» ASSIGNED TASK: Look below for the lines from the one with "total is 10880." to the one with "- The net is", and copy exactly those lines, both ends included.

» Saved data entries:
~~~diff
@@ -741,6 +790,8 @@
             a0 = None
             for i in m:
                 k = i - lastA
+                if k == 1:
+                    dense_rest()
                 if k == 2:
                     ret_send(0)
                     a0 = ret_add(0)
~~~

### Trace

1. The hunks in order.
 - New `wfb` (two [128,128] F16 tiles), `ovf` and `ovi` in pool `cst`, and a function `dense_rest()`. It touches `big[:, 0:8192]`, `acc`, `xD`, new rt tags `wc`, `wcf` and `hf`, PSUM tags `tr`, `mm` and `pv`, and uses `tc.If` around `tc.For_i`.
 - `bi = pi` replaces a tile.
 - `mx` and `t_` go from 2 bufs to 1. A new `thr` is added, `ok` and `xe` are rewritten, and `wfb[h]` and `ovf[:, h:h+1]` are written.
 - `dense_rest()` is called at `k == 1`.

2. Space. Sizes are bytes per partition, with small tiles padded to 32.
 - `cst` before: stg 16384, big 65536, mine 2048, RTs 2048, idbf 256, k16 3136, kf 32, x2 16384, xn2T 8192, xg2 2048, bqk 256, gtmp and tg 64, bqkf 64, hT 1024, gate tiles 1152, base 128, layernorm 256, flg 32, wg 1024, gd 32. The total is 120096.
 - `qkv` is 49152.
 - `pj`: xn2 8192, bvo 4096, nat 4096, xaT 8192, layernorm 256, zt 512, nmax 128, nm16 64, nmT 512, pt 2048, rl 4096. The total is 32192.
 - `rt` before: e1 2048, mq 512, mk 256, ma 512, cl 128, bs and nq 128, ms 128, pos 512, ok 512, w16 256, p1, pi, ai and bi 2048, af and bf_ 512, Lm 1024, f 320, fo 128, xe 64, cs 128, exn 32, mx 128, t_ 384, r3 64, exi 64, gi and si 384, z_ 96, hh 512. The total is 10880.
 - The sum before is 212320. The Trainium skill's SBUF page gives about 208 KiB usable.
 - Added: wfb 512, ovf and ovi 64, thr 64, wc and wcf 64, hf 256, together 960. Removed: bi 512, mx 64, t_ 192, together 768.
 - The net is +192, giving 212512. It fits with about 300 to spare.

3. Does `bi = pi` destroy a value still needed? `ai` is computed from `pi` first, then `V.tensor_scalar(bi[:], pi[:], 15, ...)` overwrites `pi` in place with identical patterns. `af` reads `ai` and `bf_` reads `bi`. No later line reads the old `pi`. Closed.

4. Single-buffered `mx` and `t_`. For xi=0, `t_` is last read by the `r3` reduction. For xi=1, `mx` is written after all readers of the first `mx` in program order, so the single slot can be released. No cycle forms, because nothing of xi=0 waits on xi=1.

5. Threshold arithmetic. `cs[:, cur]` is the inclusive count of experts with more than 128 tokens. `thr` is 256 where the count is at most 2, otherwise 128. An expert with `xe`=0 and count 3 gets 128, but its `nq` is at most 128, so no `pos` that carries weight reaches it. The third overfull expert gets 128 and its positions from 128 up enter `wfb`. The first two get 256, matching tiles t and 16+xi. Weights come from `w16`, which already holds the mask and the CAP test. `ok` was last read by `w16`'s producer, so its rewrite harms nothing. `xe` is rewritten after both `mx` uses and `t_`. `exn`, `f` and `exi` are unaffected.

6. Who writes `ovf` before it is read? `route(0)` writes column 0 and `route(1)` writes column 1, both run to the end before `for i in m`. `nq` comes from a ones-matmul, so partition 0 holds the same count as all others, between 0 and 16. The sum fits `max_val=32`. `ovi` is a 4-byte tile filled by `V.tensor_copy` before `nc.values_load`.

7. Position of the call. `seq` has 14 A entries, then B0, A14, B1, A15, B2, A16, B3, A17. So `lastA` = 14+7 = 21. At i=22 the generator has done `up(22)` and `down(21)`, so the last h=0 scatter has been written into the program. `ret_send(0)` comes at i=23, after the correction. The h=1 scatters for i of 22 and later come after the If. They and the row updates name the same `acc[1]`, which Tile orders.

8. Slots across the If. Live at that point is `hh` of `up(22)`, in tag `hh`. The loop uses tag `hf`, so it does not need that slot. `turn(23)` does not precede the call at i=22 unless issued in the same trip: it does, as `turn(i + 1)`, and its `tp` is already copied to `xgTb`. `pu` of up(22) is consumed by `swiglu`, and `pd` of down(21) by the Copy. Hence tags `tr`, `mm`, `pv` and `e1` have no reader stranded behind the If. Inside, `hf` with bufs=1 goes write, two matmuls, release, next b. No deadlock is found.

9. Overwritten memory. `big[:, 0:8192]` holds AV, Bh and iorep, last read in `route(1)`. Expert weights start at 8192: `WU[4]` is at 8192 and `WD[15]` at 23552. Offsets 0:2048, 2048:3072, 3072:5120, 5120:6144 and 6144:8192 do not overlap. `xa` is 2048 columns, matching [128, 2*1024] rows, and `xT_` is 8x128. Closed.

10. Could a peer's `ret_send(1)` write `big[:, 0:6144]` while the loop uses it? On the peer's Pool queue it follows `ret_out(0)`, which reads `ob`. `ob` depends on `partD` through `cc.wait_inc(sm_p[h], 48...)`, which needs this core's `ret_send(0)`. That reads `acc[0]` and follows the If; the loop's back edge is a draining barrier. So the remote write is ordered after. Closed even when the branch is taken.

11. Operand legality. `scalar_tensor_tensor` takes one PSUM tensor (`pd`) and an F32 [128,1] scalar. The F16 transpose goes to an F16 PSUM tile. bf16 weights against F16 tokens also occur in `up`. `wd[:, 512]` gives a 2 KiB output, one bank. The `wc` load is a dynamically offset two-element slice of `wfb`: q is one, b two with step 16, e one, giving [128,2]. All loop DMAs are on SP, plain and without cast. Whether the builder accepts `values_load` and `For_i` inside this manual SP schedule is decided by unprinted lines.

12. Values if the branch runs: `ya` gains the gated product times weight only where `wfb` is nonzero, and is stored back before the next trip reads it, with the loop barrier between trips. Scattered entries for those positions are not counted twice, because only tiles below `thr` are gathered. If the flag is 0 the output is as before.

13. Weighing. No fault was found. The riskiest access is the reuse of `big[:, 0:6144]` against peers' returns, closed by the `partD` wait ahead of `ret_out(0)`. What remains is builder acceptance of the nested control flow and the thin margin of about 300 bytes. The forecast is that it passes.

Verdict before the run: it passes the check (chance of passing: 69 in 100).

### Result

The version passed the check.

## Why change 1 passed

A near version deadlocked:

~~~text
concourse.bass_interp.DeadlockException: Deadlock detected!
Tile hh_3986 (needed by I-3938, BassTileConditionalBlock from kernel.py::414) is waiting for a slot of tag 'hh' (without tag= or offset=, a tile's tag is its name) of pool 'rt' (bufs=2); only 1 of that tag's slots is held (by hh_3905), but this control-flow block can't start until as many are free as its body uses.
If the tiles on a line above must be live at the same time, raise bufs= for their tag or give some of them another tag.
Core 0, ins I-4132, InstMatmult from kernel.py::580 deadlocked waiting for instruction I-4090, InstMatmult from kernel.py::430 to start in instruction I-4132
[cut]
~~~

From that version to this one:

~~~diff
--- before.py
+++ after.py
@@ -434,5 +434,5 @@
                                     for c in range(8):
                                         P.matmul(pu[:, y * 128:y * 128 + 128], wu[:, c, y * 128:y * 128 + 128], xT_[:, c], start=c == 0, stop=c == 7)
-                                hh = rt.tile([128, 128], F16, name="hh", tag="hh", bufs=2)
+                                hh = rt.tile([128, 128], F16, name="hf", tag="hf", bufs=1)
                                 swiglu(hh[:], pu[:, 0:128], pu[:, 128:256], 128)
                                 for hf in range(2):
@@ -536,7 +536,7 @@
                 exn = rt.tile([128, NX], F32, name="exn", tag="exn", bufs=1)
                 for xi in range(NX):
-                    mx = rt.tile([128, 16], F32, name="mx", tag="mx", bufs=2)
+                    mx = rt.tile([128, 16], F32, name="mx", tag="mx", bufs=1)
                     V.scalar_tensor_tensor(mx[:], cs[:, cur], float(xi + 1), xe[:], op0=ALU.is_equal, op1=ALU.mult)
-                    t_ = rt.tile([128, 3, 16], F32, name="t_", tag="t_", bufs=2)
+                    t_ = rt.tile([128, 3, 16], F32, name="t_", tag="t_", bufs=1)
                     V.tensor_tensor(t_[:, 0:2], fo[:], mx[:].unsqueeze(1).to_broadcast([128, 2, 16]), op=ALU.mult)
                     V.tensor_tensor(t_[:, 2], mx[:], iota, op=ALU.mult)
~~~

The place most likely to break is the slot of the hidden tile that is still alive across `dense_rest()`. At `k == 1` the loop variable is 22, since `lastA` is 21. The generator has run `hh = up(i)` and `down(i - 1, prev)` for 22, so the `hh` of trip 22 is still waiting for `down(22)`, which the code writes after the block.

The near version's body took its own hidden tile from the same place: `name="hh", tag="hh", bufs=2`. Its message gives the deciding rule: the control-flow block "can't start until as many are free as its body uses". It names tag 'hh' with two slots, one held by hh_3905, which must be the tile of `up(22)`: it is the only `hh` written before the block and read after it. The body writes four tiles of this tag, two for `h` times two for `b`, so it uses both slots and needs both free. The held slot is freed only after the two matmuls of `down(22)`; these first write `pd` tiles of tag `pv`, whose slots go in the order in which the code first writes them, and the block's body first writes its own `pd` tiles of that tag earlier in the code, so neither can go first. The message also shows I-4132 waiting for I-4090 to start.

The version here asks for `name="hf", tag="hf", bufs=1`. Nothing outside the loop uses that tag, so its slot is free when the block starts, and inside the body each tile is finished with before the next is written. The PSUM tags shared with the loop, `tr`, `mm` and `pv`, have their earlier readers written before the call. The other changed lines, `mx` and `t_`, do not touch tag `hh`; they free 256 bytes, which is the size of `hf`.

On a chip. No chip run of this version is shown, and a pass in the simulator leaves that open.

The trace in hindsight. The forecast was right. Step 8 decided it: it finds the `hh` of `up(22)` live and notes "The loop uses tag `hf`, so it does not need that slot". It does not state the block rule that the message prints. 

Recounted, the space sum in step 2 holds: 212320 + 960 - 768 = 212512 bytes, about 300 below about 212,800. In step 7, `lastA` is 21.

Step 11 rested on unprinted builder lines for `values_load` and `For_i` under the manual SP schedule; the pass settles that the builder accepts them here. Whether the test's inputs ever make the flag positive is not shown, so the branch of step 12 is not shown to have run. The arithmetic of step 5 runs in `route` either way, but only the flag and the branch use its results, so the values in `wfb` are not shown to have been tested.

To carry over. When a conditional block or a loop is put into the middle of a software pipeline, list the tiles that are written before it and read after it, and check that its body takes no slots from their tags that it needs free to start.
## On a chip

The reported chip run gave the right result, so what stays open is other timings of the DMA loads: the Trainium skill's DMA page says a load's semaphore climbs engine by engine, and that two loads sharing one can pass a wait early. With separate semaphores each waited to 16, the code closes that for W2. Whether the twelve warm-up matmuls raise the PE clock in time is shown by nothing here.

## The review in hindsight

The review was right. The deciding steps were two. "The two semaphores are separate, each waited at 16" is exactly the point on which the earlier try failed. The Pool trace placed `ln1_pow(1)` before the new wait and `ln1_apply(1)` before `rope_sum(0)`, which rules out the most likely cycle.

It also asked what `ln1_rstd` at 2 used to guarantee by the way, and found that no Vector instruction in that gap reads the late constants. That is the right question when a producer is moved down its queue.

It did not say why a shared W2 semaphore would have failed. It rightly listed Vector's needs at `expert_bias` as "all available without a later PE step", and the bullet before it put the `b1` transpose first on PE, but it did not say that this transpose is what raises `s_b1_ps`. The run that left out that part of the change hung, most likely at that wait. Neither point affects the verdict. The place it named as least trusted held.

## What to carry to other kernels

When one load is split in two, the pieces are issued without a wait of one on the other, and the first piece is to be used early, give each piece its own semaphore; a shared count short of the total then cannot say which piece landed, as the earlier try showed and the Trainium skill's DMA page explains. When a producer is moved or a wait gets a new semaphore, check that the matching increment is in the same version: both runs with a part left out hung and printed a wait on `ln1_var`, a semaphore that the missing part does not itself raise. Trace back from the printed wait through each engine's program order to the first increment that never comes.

» REPLY:
 - `rt` before: e1 2048, mq 512, mk 256, ma 512, cl 128, bs and nq 128, ms 128, pos 512, ok 512, w16 256, p1, pi, ai and bi 2048, af and bf_ 512, Lm 1024, f 320, fo 128, xe 64, cs 128, exn 32, mx 128, t_ 384, r3 64, exi 64, gi and si 384, z_ 96, hh 512. The total is 10880.
 - The sum before is 212320. The Trainium skill's SBUF page gives about 208 KiB usable.
 - Added: wfb 512, ovf and ovi 64, thr 64, wc and wcf 64, hf 256, together 960. Removed: bi 512, mx 64, t_ 192, together 768.
 - The net is +192, giving 212512. It fits with about 300 to spare.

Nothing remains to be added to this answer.